Desde sus inicios, Aira se propuso establecer series con la literatura argentina. Sus dos primeros libros —Moreira (1975) y Ema, la cautiva (1981)— remiten a dos textos fundacionales del siglo XIX: Juan Moreira, de Eduardo Gutiérrez, y La cautiva, de Estaban Echeverría, respectivamente. Pero en Lugones se invierte la apuesta: el centro ya no está puesto en los argumentos y los personajes de ficción sino en la figura del autor. Aunque en La liebre (1991) Rosas sea un personaje como también lo es Rugendas en Un episodio en la vida del pintor viajero (2000), pareciera que, al menos en materia de literatura argentina, el paso del siglo XIX al XX le exigiera a Aira esta clase de viraje hacia el autor, que además contiene otra inversión en sí misma: en nuestro país la literatura va a dejar su carácter programático y comenzará su romance más estricto con la ficción sólo una vez que el siglo XIX haya quedado atrás. Es como si para Aira, al desembarcar en el siglo XX, indefectiblemente nos tropezáramos —igual que Lugones al llegar a la isla del Tigre— no con la ficción sino con su urdimbre. “Hay cosas que sólo pueden pasar en la realidad”, se advierte al comienzo.

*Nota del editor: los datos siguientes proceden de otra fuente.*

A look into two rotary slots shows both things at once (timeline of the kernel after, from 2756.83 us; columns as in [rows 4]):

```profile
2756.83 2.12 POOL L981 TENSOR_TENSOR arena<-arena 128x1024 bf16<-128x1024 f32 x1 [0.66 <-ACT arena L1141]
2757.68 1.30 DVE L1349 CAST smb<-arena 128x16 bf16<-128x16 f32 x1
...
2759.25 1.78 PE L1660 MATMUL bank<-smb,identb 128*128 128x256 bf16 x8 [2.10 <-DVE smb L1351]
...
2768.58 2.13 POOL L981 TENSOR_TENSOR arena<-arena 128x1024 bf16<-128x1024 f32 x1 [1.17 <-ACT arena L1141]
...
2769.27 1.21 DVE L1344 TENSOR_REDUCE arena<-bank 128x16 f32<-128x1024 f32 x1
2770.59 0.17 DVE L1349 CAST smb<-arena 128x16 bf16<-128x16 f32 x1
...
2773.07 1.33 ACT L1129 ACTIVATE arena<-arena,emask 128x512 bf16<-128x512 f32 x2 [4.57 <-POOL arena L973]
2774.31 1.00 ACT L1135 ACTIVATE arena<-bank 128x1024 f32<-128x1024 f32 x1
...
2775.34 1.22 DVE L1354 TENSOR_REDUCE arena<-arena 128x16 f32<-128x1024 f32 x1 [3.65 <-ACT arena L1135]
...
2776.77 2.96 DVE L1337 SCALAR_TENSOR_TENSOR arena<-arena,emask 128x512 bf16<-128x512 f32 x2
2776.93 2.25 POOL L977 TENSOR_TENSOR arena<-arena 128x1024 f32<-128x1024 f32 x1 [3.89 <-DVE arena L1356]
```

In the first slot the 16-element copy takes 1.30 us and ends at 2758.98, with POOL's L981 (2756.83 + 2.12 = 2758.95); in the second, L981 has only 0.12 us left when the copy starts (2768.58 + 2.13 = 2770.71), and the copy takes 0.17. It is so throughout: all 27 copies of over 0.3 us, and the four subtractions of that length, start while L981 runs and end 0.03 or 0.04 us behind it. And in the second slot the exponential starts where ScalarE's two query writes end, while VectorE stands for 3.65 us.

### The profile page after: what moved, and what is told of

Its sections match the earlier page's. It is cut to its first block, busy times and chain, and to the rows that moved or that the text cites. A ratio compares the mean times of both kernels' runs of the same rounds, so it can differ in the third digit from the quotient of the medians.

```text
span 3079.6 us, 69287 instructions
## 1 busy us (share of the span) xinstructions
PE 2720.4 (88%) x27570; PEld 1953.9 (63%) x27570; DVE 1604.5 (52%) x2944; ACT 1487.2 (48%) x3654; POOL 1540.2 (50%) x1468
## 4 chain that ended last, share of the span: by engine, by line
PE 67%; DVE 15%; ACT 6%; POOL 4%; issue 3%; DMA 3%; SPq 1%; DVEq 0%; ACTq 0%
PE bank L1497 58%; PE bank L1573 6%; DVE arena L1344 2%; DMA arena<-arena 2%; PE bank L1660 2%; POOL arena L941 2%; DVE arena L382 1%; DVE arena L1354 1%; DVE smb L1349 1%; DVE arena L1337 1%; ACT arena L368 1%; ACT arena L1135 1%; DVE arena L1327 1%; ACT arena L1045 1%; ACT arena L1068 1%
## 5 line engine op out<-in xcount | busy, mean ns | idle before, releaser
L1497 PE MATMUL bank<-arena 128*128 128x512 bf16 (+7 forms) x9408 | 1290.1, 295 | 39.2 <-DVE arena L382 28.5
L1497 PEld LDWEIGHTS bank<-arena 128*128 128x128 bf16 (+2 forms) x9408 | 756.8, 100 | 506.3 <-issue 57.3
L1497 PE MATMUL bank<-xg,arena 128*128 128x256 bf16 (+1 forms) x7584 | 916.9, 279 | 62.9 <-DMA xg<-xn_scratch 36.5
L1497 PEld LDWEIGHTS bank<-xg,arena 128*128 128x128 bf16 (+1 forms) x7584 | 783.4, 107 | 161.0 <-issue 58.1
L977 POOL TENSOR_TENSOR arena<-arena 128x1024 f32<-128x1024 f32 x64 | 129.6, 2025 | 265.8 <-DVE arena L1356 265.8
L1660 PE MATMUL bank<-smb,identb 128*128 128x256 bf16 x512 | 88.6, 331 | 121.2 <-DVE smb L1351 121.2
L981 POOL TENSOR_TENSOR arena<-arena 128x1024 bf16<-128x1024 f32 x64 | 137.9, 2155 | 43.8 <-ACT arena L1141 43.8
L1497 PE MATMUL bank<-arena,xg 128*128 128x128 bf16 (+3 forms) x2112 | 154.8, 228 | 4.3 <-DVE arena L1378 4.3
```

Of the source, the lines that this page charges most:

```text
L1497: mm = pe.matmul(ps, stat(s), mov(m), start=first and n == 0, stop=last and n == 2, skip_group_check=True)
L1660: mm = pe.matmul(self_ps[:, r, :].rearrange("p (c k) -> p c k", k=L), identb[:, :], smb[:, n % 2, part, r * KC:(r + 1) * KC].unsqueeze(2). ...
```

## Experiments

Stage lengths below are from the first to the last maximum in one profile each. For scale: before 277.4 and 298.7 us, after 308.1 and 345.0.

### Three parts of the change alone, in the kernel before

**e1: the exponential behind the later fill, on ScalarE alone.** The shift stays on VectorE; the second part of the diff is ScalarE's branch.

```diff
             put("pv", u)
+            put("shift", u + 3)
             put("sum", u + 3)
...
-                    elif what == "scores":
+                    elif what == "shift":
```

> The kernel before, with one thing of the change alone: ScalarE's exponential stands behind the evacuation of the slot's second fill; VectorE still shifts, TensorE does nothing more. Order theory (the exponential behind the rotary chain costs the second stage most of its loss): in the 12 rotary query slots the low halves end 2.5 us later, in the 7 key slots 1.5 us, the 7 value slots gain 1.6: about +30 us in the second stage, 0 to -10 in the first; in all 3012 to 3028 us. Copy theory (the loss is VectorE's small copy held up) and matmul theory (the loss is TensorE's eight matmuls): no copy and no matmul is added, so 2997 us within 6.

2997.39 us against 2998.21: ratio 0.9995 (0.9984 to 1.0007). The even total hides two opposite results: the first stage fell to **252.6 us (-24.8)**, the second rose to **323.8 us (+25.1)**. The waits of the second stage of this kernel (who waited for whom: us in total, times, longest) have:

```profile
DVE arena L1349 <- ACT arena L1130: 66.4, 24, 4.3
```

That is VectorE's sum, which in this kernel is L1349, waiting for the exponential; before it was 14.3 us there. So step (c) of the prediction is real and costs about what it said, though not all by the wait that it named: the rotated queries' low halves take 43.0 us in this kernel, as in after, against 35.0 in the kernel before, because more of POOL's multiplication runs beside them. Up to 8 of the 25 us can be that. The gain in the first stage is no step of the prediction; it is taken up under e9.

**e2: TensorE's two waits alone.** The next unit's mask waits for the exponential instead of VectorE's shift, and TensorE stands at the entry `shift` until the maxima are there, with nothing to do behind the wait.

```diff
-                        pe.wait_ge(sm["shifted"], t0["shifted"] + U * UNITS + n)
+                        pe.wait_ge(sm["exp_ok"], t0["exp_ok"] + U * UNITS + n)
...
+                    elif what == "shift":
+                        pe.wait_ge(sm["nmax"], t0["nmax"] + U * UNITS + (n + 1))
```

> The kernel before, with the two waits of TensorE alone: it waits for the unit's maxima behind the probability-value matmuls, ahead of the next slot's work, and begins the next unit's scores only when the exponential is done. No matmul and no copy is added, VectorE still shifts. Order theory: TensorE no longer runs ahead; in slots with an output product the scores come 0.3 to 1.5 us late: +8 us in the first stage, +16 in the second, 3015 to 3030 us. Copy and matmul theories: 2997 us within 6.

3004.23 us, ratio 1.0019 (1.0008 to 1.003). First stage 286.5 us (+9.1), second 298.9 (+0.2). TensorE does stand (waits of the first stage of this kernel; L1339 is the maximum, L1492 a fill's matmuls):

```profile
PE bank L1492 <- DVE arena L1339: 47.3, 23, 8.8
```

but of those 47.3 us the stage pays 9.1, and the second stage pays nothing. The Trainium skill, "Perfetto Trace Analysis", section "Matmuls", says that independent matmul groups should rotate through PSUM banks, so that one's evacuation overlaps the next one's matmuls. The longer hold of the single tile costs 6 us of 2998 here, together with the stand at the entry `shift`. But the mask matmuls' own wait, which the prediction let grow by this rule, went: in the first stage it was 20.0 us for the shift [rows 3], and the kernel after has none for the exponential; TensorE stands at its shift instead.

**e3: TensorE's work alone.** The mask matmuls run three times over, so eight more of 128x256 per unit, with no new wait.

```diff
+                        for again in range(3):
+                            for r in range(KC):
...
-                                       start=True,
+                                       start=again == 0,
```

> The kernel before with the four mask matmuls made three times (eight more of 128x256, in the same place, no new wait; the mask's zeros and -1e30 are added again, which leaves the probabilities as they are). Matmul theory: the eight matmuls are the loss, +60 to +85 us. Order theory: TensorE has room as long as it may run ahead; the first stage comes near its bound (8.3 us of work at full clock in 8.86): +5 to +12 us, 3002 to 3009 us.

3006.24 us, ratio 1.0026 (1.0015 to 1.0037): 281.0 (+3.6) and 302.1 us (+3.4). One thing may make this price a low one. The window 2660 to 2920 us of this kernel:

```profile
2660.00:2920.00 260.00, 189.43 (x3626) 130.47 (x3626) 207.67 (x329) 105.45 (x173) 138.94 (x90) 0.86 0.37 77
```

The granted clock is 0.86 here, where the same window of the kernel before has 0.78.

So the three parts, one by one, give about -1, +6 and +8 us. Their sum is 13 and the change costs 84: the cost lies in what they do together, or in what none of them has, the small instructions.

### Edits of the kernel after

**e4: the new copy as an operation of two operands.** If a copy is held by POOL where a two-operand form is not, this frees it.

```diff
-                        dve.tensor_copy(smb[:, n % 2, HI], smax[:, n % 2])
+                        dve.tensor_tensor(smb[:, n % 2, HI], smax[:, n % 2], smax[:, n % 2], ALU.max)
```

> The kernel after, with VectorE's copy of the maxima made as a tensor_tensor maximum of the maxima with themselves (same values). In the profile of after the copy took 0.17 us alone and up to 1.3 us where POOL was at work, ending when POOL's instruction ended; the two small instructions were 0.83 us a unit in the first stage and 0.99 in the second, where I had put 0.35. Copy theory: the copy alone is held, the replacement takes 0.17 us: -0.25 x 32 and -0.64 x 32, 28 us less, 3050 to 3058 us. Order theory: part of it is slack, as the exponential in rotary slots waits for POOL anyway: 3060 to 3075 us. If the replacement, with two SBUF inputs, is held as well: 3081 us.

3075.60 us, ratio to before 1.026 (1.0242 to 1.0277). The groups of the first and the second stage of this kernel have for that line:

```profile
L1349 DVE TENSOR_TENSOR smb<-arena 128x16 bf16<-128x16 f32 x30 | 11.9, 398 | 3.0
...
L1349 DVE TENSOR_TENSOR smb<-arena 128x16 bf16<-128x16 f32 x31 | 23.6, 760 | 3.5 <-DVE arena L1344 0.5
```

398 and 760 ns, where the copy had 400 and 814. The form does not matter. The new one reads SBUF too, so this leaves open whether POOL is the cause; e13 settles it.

Y hablando de tropiezos y comienzos, Lugones empieza como termina El juguete rabioso: con un tropiezo. El final de un personaje de ficción (Astier), creado por Arlt (un paria literario como el narrador secreto de la novela de Aira), se traslada al principio del fin de nuestro escritor nacional (Lugones). Como es sabido, el 18 de febrero de 1938 Leopoldo Lugones se suicidó en un retiro del Delta llamado El Tropezón. Aira vuelve explícito este significante y se vale de un tropezón “real” para trastocar la historia. En principio, el Lugones de Aira planea quitarse la vida con un revólver en lugar de con cianuro, pero no bien pone un pie en la isla, tropieza y el arma se dispara junto con la acción. A diferencia de otras novelas de Aira en las que la narración más o menos realista es atacada por el delirio, en Lugones el desborde está al comienzo, junto con ese tiro de largada. Lo que sigue es la dilación indefinida de ese suicidio que, por supuesto, nunca sucede o sucede por otros medios. “Lo elástico siempre busca el espacio disponible para realizar su elasticidad, es decir para ser”, se dice del patito imaginario con el que Aira pone a jugar a su Lugones en una bañadera. Es el principio constructivo de esta novela que hace del elástico suicidio de Lugones su condición de posibilidad.
César Aira, Lugones, Blatt & Ríos, 2020, 184 págs.